Claro que esta tendencia da lugar a multitud de debates y no es del agrado de todos. Debate éste que no tiene mucho sentido, pues si esa familia china que se pone al frente de ese bar de siempre lo hace es porque, entre otras cosas, ha pagado un buen traspaso, ha aceptado las condiciones de los que allí estaban, y van a dedicarle muchas horas a su nueva empresa. Van a pagar los mismos impuestos, y si pueden, van a contratar a más gente.

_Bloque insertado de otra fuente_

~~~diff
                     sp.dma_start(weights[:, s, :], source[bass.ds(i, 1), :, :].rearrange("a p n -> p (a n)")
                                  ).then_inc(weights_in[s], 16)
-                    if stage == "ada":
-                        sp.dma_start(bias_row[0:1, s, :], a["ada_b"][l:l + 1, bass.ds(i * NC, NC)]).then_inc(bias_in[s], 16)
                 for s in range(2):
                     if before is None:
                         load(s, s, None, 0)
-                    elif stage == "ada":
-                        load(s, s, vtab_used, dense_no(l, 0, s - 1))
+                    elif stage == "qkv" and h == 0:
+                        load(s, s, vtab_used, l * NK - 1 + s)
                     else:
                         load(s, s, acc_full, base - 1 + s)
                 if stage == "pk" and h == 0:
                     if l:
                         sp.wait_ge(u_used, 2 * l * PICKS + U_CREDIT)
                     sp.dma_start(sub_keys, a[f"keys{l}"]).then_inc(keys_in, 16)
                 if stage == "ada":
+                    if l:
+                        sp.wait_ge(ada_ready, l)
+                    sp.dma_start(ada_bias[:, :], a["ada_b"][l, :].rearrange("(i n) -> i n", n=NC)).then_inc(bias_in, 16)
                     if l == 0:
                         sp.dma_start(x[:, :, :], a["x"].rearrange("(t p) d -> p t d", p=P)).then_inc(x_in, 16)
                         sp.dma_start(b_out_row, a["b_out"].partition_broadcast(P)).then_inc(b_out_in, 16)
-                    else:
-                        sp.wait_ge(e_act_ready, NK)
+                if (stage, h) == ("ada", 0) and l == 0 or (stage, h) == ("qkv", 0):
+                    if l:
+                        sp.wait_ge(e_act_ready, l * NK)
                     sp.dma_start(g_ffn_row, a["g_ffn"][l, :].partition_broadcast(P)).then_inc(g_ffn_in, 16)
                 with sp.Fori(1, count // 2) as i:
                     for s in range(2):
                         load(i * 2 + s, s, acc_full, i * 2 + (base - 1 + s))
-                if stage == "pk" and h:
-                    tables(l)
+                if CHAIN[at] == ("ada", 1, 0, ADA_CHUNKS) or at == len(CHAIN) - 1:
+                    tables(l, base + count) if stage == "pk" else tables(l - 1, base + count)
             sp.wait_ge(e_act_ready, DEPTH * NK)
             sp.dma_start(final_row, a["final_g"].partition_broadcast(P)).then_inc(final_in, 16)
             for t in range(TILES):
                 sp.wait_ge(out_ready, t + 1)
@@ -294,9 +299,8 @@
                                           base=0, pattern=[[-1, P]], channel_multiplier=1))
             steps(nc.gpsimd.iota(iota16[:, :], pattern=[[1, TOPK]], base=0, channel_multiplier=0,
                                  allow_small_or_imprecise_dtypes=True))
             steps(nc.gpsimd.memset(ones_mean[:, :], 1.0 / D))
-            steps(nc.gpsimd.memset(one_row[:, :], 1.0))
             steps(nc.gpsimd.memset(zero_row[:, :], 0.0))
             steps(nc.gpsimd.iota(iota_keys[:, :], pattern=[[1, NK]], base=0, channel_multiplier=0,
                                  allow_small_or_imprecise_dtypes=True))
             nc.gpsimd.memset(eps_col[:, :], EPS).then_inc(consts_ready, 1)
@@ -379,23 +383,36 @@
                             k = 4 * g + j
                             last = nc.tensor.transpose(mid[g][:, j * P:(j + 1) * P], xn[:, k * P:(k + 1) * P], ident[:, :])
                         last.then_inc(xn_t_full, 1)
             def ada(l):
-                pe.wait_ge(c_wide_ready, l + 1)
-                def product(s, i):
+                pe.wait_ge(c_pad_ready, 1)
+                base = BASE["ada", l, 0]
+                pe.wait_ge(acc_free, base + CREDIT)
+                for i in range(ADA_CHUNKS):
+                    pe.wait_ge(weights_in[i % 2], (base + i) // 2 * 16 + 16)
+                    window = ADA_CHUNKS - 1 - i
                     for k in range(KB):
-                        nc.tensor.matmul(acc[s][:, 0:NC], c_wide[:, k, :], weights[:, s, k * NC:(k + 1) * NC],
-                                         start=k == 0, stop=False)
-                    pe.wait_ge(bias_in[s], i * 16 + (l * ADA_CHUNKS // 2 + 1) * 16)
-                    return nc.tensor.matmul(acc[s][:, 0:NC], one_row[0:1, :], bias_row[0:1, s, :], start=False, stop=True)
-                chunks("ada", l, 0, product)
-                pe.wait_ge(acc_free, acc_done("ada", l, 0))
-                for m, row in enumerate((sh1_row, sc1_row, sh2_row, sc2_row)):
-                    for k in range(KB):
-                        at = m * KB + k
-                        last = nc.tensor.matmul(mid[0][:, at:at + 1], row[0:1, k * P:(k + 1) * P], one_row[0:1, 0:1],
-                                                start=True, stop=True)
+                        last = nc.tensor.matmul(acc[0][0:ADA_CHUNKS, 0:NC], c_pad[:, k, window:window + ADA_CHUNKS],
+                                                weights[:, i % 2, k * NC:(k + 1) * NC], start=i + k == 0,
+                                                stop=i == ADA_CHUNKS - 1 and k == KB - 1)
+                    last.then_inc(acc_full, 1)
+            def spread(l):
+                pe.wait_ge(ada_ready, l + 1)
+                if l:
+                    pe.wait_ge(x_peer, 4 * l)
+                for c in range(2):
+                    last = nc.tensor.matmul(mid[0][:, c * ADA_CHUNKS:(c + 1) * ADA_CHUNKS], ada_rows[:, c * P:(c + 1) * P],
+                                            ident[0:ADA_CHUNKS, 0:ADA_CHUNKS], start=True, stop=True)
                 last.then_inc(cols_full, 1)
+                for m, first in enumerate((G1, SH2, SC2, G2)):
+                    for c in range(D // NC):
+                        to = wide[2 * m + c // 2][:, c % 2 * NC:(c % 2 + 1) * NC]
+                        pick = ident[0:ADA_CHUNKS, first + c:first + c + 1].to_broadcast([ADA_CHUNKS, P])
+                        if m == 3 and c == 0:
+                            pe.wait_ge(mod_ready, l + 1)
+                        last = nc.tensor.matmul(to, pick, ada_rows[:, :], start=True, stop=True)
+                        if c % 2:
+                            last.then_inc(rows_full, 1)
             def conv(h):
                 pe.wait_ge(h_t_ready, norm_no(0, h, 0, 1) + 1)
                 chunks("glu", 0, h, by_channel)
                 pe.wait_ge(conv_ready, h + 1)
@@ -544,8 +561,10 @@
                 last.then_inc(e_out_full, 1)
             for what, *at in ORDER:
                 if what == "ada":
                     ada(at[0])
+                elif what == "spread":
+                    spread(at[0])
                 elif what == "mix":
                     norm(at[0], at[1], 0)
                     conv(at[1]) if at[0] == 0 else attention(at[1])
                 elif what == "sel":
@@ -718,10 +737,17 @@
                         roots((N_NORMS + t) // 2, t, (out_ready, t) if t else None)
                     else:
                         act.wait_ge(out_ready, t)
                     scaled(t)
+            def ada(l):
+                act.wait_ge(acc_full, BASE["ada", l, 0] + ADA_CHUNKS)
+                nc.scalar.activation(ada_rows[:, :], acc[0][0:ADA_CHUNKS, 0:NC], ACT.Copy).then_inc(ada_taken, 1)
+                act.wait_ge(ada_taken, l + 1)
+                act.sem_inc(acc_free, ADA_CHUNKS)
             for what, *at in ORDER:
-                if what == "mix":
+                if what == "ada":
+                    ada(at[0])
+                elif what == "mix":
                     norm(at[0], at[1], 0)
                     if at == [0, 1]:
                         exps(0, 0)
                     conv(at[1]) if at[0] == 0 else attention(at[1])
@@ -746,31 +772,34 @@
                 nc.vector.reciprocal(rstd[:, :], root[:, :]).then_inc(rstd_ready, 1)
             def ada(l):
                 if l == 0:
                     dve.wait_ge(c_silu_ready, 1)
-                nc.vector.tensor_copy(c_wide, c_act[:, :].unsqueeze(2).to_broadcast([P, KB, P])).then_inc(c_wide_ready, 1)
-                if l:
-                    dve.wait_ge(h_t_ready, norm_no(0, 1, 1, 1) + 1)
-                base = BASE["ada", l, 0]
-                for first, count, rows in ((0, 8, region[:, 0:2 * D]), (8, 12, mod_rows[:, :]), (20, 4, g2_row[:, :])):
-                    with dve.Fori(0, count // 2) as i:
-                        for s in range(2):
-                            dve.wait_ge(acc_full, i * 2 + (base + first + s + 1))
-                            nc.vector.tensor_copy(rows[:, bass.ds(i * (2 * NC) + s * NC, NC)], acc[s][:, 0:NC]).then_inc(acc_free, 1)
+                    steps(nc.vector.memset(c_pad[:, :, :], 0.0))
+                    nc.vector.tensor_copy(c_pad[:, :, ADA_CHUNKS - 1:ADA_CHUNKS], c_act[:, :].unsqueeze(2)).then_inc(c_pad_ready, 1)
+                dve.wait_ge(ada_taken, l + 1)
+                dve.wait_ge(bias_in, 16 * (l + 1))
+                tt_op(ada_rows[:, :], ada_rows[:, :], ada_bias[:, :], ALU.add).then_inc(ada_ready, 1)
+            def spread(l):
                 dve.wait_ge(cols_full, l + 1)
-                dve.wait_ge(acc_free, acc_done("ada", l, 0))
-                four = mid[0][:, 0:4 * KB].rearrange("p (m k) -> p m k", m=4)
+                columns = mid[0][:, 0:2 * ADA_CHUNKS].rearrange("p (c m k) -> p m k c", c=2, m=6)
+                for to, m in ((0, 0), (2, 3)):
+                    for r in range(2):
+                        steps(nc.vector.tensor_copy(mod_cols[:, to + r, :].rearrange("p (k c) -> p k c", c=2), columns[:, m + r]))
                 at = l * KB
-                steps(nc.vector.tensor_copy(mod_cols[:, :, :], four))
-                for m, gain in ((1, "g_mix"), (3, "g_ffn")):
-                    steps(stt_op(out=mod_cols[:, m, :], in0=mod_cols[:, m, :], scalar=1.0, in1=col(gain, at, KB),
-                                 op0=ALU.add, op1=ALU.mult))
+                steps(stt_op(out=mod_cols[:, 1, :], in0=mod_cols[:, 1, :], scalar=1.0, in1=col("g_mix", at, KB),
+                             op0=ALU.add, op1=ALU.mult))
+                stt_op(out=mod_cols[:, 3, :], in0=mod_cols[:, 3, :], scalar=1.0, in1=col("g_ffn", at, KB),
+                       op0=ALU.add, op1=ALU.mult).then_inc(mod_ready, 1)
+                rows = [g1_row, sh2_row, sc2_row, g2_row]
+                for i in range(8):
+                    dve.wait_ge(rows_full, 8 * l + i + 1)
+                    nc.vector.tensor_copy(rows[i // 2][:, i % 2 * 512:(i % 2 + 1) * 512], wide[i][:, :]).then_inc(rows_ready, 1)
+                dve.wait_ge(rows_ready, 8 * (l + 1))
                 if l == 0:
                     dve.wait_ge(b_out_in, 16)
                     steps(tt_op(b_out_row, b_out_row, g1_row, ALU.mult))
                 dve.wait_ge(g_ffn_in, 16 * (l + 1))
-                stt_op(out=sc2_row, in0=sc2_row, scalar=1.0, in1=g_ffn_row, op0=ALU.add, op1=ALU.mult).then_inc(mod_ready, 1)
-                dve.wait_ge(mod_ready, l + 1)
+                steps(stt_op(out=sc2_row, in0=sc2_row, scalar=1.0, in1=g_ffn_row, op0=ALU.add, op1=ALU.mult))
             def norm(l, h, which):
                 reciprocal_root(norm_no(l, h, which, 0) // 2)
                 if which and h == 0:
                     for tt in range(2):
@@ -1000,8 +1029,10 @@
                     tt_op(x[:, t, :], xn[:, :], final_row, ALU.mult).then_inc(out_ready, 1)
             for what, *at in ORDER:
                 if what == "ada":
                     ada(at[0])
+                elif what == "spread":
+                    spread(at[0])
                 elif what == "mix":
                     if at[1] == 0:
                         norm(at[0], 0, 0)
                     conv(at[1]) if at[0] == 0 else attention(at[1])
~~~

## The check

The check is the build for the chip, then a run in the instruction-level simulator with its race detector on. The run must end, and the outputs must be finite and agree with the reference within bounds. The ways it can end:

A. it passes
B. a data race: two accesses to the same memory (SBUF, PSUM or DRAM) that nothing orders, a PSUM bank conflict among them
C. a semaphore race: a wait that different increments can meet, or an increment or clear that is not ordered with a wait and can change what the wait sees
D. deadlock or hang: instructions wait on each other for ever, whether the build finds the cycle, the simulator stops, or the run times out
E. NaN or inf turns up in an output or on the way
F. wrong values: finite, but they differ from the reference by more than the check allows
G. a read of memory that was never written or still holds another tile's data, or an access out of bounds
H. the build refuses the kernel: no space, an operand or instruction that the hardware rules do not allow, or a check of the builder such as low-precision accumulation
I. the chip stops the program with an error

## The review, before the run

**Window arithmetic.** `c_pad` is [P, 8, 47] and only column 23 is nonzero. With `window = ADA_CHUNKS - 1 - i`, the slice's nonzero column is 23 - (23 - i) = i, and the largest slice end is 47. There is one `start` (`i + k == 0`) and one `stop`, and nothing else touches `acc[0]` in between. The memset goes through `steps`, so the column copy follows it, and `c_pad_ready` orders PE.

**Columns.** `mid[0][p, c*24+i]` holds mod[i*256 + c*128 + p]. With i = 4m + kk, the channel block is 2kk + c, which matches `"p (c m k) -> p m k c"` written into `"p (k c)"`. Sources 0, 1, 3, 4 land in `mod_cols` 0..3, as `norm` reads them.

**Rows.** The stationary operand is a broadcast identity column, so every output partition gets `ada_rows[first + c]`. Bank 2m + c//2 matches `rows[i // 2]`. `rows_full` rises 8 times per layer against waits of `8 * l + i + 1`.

Cabe preguntarse los motivos por los que son las familias chinas las que se están haciendo con el control de estos bares. En primer lugar, el eterno problema del personal hace que numerosos empresarios locales desistan de seguir luchando, pues o bien no encuentran mano de obra cualificada para ese puesto de trabajo, o bien se van de manera inesperada. O lo que es peor, coinciden varios de baja, lo que termina de rematar al pequeño empresario.
El relevo generacional
Este es un problema al que no se va a enfrentar la propiedad china, que repite la estrategia en cada bar: todos los miembros de la familia en edad de trabajar tiene su oficio ahí, no teniendo que depender de mano de obra externa a ese círculo de confianza. El otro gran problema de estos bares de toda la vida es el relevo generacional. El bar que pasa de abuelos a padres y de padres a... chinos. Porque la nueva generación ni se plantea meterse detrás de esa barra. Es un oficio extremadamente sacrificado, así que es de sentido común.

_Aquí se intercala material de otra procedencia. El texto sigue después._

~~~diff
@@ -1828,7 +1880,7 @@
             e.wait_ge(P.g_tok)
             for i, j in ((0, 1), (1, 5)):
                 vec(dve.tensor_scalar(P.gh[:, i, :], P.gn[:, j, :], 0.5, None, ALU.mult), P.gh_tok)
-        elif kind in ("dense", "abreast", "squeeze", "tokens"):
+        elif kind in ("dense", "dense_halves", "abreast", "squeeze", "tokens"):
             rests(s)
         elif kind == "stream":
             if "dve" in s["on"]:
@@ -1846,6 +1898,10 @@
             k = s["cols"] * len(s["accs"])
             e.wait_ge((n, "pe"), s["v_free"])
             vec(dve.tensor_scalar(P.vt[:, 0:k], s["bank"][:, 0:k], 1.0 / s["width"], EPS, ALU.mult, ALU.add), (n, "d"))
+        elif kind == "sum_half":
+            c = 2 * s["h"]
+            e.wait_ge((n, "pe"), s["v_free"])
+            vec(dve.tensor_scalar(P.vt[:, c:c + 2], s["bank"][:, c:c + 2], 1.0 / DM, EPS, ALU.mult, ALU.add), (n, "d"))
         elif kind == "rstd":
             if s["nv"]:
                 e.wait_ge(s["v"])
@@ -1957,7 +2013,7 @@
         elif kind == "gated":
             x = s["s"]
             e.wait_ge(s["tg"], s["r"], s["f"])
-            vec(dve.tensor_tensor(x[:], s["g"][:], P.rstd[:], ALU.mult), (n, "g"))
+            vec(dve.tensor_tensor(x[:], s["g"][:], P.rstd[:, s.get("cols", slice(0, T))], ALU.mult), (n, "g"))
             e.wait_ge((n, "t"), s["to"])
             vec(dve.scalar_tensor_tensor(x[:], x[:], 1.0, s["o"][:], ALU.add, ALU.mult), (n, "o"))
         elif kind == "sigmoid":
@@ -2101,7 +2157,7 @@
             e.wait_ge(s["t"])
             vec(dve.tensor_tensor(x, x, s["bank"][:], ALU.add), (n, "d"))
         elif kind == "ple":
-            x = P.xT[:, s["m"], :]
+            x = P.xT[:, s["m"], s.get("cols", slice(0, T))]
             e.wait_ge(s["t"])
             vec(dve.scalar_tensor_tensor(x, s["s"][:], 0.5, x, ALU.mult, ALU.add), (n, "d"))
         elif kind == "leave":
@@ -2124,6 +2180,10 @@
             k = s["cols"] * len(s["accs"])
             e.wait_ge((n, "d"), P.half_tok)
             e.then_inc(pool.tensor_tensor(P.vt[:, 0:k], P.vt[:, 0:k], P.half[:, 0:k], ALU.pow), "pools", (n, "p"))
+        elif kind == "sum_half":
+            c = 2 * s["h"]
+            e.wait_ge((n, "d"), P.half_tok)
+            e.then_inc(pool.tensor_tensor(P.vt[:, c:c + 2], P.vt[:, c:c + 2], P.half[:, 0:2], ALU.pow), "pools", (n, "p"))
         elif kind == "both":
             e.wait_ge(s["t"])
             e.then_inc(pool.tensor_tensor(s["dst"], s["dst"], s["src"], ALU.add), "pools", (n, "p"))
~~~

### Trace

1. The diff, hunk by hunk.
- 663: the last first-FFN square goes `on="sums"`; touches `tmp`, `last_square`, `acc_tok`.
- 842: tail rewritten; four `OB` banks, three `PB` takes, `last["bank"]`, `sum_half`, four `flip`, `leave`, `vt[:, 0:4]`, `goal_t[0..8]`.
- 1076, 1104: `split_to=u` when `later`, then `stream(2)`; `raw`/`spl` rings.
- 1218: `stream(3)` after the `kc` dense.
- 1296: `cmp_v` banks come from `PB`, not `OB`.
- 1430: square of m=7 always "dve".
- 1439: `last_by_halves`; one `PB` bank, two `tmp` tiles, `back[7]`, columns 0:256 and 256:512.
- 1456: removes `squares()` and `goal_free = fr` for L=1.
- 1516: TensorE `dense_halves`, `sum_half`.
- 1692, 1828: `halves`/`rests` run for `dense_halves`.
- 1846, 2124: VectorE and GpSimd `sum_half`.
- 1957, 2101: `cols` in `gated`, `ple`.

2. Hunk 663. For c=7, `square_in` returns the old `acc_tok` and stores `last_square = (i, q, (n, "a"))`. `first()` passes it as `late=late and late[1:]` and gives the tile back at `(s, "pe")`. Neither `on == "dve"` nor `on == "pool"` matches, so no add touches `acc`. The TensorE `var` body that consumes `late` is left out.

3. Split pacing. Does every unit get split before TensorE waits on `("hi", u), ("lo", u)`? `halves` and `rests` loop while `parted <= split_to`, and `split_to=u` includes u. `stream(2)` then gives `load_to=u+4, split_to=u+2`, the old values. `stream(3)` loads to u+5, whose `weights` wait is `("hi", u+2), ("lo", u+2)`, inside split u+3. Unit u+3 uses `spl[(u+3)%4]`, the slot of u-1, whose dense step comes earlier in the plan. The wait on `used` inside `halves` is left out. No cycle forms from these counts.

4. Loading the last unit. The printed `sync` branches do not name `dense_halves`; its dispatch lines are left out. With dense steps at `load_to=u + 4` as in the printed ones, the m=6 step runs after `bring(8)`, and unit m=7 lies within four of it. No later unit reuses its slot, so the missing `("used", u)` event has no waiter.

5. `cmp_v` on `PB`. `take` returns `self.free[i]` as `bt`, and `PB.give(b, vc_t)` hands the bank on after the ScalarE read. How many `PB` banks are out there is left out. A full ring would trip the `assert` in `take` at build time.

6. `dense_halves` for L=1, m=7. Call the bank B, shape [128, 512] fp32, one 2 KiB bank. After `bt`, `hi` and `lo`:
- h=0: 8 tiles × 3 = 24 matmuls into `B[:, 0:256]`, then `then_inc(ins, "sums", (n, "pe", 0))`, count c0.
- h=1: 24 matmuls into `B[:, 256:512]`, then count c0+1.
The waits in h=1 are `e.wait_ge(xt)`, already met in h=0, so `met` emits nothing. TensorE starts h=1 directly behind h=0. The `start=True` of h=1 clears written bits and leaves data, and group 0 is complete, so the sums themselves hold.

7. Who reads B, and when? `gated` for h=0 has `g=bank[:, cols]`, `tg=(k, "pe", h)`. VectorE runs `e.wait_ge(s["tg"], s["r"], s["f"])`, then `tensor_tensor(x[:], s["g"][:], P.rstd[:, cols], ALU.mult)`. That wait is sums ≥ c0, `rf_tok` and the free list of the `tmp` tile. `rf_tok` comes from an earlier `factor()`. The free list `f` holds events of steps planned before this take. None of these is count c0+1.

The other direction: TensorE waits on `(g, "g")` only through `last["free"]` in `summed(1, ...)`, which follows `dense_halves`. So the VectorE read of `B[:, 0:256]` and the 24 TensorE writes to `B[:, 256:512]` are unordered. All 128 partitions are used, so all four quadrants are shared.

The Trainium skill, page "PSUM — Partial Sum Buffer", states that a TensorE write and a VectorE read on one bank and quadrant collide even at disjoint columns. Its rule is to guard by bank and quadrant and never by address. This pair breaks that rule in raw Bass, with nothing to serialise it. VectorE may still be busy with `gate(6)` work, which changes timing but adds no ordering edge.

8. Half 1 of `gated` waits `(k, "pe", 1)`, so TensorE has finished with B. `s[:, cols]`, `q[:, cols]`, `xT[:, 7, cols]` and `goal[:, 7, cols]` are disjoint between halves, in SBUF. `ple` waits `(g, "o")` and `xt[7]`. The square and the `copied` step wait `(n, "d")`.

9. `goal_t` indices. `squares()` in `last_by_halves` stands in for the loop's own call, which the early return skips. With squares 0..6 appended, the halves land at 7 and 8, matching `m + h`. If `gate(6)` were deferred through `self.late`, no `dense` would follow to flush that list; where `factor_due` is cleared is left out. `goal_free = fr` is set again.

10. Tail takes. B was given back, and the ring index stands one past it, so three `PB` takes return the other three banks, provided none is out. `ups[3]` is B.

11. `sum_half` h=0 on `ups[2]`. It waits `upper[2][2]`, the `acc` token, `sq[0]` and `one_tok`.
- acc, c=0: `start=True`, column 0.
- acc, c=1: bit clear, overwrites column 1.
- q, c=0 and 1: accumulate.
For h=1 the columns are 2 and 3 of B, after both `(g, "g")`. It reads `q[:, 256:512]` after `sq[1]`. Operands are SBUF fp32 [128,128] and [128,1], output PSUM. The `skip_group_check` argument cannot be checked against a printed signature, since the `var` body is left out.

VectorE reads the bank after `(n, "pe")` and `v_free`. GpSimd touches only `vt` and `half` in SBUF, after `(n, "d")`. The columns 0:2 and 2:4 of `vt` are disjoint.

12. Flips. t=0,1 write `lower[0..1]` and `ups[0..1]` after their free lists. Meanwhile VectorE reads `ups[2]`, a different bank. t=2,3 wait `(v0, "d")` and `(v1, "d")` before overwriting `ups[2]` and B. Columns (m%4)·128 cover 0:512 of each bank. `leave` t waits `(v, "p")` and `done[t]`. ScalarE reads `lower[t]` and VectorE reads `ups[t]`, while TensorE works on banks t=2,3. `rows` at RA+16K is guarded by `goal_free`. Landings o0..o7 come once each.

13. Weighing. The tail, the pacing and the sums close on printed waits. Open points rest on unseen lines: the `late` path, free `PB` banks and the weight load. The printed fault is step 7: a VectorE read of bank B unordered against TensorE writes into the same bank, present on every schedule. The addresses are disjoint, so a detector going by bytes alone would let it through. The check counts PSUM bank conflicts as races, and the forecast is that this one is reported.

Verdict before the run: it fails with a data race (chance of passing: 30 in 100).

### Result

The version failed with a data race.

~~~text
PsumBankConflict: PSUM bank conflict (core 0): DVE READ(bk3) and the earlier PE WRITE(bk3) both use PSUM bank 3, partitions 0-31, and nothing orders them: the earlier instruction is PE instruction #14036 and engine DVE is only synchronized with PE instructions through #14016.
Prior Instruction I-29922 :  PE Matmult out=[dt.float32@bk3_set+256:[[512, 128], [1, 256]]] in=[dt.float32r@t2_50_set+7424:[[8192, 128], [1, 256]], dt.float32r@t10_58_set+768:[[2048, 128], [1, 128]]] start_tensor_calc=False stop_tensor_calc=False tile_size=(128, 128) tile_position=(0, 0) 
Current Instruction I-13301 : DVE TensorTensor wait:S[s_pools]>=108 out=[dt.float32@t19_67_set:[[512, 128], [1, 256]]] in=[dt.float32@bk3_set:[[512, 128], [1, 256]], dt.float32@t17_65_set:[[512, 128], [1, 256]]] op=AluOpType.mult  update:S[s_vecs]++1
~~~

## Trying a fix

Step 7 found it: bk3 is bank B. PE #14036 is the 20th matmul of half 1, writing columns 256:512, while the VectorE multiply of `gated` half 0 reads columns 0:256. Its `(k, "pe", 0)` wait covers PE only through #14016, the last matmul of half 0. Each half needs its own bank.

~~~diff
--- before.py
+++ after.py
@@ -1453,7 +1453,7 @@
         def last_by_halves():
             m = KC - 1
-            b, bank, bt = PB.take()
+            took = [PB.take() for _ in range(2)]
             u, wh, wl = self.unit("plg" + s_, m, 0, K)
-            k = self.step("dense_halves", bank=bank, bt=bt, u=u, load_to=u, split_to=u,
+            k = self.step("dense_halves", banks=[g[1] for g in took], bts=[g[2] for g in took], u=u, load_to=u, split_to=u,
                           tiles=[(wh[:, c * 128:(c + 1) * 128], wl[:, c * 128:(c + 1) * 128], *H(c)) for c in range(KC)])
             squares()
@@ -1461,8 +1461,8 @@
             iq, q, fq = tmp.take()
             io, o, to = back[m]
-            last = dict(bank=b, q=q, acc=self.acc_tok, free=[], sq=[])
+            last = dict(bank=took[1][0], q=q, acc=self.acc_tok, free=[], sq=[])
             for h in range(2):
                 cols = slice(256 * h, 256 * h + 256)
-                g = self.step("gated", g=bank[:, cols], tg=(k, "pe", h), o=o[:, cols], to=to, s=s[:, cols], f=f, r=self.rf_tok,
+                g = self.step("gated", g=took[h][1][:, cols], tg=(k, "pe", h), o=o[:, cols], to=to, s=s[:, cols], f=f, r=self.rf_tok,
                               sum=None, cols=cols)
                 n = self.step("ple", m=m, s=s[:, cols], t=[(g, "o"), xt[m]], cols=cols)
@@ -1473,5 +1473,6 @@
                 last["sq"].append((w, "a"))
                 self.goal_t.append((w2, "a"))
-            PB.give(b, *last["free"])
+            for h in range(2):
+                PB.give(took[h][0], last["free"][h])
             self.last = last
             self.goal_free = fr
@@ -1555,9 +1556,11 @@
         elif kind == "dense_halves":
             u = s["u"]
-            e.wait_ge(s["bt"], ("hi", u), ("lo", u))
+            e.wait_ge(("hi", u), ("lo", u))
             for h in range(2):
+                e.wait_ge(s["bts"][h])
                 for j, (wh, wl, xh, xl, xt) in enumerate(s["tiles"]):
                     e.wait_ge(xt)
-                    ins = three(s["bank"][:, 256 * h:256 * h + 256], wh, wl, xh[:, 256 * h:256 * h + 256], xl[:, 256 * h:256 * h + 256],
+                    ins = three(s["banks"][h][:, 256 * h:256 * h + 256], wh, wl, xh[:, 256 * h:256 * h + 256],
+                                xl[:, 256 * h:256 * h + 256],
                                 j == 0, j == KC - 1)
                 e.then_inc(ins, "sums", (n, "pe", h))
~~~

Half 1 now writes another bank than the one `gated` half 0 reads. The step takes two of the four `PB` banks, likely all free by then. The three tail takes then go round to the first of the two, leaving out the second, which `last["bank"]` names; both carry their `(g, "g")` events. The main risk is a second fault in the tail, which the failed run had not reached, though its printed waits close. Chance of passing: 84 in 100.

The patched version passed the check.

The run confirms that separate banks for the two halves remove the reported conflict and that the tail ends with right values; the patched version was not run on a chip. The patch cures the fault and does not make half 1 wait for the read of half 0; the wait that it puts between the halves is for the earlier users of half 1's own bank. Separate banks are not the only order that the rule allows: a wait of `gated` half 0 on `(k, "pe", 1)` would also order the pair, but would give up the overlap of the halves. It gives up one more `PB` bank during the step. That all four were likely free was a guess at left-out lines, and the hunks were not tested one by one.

Esto, unido a otros factores como el aumento de los precios, desde la mercancía hasta los locales; los impuestos, que en muchos casos ahogan a los pequeños empresarios que no pueden esquivar más balas y factores externos como cambios en la tendencia de consumo hace que, casi de manera natural, estos traspasos se hayan convertido en normal general.
Cuando vayamos a unos de estos bares de barrio donde ahora se habla también chino, conviene recordar que esa familia ha invertido ahí sus ahorros con la ilusión de poder triunfar con su negocio; se preocupan por mantener, por regla general, una oferta gastronómica similar a la anterior, trabajan a destajo para atender la demanda y hacen los mismos malabares que los otros para intentar no subir muchos los precios y mantener así la clientela.